99.7% of all cervical cancers are attributed to the human papillomavirus. Cervical cancer can be either squamous cell carcinoma or adenocarcinoma (glandular). Adenocarcinoma is associated more frequently with high risk HPV type 18 and account for approximately 10% of cervical cancers. Squamous cell cancers are associated predominantly with high risk HPV type 16 and account for 80 to 90% of cervical cancers. There are approximately 12,000 new cases of cervical cancer diagnosed each year in the US and 500,000 cases worldwide. Some research indicates cervical carcinoma in situ is four times more common than invasive cervical cancer. Hispanic women have double the rate of cervical cancer than non-hispanic white women. Black women have a 50% higher rate of developing cervical cancer than non-hispanic white women. Worldwide, cervical cancer is the second leading cause of death among women. Most importantly, cervical cancer is preventable. Approximately 15 strains of HPV cause cervical cancer.
Symptoms
HPV can be insidious because usually there are no symptoms with cervical cancer. The virus can produce cell changes called dysplasia which if untreated can develop into cancer. Symptoms which are associated with cervical cancer include bleeding which is abnormal for you such as after intercourse and discharge. Symptoms are often not noticed until cancer is at an advanced stage.

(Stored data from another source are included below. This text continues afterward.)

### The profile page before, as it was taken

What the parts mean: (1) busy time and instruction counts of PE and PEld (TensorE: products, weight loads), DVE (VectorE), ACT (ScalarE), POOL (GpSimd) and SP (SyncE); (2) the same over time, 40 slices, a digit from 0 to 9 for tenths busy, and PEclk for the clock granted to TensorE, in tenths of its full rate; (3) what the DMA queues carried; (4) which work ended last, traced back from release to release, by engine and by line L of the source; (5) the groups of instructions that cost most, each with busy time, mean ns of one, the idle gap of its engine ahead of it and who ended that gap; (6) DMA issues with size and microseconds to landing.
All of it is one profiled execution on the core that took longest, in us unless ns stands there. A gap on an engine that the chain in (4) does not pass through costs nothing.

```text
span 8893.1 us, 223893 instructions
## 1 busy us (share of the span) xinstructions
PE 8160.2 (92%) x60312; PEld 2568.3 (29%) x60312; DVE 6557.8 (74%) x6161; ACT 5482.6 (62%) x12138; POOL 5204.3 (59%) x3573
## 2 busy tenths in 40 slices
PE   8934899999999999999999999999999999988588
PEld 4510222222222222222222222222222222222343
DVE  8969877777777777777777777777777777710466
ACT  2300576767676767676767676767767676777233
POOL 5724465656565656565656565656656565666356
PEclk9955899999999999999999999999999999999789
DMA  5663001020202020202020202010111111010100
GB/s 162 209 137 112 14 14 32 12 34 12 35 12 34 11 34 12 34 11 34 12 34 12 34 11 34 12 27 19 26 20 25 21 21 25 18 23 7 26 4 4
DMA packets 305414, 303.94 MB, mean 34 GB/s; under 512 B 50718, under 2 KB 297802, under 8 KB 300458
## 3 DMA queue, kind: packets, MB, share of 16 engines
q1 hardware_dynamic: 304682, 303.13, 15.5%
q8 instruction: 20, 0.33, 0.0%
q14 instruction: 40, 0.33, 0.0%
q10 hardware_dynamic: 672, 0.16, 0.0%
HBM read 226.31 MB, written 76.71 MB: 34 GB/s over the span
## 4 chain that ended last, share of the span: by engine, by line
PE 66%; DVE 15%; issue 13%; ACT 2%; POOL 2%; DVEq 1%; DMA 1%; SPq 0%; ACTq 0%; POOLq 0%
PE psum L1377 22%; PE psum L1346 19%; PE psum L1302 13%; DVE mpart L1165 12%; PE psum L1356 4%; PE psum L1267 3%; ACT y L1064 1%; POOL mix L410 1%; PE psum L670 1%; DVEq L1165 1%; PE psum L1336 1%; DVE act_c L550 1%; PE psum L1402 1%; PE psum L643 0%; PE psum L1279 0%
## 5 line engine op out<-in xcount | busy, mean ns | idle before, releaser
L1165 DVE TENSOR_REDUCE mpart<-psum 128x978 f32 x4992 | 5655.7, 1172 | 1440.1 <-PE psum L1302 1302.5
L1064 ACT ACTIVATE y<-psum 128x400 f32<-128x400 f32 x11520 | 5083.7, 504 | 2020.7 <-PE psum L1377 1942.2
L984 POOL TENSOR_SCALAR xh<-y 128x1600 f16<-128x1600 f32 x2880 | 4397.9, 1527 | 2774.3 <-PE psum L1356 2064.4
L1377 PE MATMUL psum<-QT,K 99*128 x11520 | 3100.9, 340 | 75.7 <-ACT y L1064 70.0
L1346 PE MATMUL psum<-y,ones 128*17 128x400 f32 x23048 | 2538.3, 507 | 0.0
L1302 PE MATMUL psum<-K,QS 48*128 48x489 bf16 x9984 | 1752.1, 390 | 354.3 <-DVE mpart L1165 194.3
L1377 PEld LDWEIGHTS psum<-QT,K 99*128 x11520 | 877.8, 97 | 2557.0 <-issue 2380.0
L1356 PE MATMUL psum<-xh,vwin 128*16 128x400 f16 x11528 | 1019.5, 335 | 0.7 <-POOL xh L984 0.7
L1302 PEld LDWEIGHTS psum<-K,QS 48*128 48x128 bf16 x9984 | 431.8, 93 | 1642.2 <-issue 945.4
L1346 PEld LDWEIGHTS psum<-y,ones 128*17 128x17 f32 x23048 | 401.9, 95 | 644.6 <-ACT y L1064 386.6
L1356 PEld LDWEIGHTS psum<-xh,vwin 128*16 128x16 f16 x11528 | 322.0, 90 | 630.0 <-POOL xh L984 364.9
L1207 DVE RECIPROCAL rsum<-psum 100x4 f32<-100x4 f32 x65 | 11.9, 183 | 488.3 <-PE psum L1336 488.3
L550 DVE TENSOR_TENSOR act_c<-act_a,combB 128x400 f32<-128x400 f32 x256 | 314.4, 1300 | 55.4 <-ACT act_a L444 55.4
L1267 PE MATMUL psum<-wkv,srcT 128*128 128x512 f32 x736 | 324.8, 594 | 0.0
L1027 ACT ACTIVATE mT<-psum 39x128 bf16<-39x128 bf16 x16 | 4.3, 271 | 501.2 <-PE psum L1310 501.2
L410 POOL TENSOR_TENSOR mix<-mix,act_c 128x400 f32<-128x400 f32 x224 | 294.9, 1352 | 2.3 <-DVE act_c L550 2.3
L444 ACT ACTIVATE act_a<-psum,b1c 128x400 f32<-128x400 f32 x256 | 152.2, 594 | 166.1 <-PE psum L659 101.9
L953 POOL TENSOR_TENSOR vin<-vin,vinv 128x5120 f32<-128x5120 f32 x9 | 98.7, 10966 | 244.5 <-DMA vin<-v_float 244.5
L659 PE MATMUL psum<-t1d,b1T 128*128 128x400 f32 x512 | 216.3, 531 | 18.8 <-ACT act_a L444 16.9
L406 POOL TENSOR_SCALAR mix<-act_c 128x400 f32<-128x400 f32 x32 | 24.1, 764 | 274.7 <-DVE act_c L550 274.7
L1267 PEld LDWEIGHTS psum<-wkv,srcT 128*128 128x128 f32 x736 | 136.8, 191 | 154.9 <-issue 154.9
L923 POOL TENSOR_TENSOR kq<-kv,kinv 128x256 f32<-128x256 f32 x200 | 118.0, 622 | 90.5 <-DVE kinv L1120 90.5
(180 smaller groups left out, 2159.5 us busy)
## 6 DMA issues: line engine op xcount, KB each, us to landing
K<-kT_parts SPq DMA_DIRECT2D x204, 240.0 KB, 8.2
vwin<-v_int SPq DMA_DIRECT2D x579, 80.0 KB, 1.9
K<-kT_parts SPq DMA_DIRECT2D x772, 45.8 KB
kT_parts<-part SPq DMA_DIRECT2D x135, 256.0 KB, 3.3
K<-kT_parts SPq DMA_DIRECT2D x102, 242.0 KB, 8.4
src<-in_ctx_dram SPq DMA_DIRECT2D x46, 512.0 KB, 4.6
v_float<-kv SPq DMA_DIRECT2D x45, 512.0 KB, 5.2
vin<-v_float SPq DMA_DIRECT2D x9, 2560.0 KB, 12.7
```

This is why it is so important to have annual Pap tests. An initial Pap should be done within 3 years of becoming sexually active or by age 21 whichever comes first.
Risk Factors for Developing Cervical Cancer
Risk factors include a history of HPV, an increased number of sexual partners since this can increase your chances of contracting the virus, lack of regular Pap smears, smoking, and a history of HIV/AIDS.

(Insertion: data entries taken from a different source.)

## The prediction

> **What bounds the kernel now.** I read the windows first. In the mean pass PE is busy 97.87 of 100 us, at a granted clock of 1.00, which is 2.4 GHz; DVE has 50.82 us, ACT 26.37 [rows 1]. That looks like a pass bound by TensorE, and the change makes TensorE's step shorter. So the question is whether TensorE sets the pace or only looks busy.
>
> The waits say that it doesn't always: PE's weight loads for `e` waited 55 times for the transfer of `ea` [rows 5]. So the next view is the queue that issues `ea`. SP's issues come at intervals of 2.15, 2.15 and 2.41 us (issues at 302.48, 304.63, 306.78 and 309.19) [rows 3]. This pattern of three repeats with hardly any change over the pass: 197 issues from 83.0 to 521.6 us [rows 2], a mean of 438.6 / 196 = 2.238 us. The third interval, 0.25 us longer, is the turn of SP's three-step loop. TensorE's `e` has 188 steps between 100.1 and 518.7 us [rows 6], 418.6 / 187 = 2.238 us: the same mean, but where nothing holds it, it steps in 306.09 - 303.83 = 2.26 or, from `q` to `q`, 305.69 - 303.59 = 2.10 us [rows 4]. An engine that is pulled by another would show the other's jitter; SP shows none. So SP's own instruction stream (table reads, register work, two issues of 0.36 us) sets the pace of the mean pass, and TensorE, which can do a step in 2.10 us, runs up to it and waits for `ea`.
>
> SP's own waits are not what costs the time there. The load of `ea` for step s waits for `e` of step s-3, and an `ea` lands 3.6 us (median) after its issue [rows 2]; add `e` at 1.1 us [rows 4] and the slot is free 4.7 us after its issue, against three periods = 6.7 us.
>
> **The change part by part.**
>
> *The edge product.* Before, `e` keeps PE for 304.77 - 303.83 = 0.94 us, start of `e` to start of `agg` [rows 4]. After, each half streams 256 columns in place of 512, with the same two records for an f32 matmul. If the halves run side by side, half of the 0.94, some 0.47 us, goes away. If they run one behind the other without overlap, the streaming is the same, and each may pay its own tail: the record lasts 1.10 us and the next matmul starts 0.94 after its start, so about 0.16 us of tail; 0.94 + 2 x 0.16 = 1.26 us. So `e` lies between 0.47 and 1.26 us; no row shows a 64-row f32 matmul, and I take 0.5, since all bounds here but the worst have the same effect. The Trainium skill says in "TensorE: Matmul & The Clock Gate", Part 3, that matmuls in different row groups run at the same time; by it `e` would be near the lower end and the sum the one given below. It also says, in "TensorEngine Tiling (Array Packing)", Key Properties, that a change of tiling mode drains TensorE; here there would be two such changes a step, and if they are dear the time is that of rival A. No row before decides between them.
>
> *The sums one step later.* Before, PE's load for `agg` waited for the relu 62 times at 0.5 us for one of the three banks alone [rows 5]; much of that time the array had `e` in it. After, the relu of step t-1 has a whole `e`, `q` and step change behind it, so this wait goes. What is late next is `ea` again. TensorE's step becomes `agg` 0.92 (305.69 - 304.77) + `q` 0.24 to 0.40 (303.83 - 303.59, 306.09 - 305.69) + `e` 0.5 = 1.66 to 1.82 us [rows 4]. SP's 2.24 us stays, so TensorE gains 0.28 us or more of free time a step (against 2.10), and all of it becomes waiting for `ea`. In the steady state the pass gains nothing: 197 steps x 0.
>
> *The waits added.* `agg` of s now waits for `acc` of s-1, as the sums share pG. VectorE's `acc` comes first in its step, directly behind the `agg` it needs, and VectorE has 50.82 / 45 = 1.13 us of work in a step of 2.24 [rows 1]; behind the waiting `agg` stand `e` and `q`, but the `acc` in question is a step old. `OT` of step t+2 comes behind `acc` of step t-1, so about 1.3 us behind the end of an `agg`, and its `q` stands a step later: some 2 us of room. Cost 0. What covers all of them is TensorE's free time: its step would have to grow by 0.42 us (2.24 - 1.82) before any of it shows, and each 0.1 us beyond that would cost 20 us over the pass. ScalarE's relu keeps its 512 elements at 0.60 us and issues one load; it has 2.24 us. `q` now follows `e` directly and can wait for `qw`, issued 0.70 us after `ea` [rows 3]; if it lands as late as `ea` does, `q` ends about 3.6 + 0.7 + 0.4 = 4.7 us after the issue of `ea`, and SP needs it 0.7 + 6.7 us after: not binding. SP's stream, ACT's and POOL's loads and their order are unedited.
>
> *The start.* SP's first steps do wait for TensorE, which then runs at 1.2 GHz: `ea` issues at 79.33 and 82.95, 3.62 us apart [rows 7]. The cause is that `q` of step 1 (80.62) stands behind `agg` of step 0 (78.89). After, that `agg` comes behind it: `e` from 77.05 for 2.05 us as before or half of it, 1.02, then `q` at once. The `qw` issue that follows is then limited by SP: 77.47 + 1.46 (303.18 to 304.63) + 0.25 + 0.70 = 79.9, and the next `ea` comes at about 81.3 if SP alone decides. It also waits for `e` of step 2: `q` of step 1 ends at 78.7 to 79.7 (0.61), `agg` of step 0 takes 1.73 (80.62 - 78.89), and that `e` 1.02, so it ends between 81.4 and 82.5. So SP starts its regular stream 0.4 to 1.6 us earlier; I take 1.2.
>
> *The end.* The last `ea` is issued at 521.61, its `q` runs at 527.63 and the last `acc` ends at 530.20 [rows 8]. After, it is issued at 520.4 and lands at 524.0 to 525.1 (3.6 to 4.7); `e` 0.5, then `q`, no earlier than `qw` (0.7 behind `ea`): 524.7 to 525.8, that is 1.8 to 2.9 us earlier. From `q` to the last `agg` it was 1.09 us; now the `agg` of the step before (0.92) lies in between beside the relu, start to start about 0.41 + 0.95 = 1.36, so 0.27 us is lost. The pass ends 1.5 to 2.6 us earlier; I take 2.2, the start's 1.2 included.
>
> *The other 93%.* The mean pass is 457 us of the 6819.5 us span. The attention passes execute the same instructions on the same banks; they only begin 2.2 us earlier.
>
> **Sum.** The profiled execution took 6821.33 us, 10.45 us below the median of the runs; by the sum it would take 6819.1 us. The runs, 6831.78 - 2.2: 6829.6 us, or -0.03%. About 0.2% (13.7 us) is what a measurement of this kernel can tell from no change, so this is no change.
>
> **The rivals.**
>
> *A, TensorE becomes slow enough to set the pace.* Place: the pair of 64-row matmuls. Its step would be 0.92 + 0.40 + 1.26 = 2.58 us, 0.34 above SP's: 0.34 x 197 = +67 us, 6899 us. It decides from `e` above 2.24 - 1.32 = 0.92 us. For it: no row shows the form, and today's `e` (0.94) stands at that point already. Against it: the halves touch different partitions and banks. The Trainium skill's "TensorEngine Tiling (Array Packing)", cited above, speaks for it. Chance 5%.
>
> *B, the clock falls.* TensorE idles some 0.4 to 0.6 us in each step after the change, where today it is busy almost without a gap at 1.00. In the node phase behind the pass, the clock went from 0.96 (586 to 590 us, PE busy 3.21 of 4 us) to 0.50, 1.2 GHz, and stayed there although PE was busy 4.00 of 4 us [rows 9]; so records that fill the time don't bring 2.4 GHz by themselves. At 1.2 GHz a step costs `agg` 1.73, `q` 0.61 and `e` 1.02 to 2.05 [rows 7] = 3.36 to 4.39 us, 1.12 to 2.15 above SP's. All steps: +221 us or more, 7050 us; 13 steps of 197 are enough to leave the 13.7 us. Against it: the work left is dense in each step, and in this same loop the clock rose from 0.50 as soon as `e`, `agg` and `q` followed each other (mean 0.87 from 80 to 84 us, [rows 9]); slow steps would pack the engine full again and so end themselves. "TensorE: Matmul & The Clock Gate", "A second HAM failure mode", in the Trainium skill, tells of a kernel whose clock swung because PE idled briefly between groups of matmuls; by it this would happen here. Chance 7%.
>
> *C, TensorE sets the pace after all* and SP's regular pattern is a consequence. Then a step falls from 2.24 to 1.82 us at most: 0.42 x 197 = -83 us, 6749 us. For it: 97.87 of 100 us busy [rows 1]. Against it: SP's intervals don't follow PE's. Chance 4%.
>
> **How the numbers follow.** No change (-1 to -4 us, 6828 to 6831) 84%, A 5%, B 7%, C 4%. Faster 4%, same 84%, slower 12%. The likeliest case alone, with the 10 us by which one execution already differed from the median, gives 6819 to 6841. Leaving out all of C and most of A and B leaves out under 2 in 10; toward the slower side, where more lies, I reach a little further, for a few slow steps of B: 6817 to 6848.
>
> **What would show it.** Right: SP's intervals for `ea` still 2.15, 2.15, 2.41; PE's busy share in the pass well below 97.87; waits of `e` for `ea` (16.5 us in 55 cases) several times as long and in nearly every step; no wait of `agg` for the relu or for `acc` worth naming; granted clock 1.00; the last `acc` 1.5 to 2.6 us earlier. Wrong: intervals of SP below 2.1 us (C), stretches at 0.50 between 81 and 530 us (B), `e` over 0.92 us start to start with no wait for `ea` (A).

Diagnosing Cervical Cancer
A diagnosis of cervical dysplasia or cervical cancer is typically picked up with the Pap smear. While the Pap can show abnormal cell changes caused by HPV a separate test must be used to determine the presence of HPV. The HPV test has been shown to be more accurate than the Pap with respect to CIN2 and CIN3 (cervical intraepithelial neoplasia). Another procedure used for presumptive diagnosis is the colposcopy. This involves utilizing a vinegar wash followed by viewing the area with a high resolution microscope. Abnormal cells will appear white during a colposcopy and a biopsy can be taken to determine if dysplasia or cancer cells are present.
Treatment for Cervical Cancer
There are numerous treatments for cervical cancer all of which depend upon the degree of involvement at the time of diagnosis. Laser ablation of the cervix, LEEP (loop electrosurgical excision procedure), CKC (cold knife conization) are a few of the treatments which can be used. If the cancer is more advanced a hysterectomy may be required. For those of child bearing age, a trachelectomy may be performed to retain the woman's fertility and allow for the possibility of having a child in the future. Vaccination with Gardasil (for those age 9 to 26) can help to prevent the types of HPV associated with 80% of cervical cancers. Prevention is the best medicine.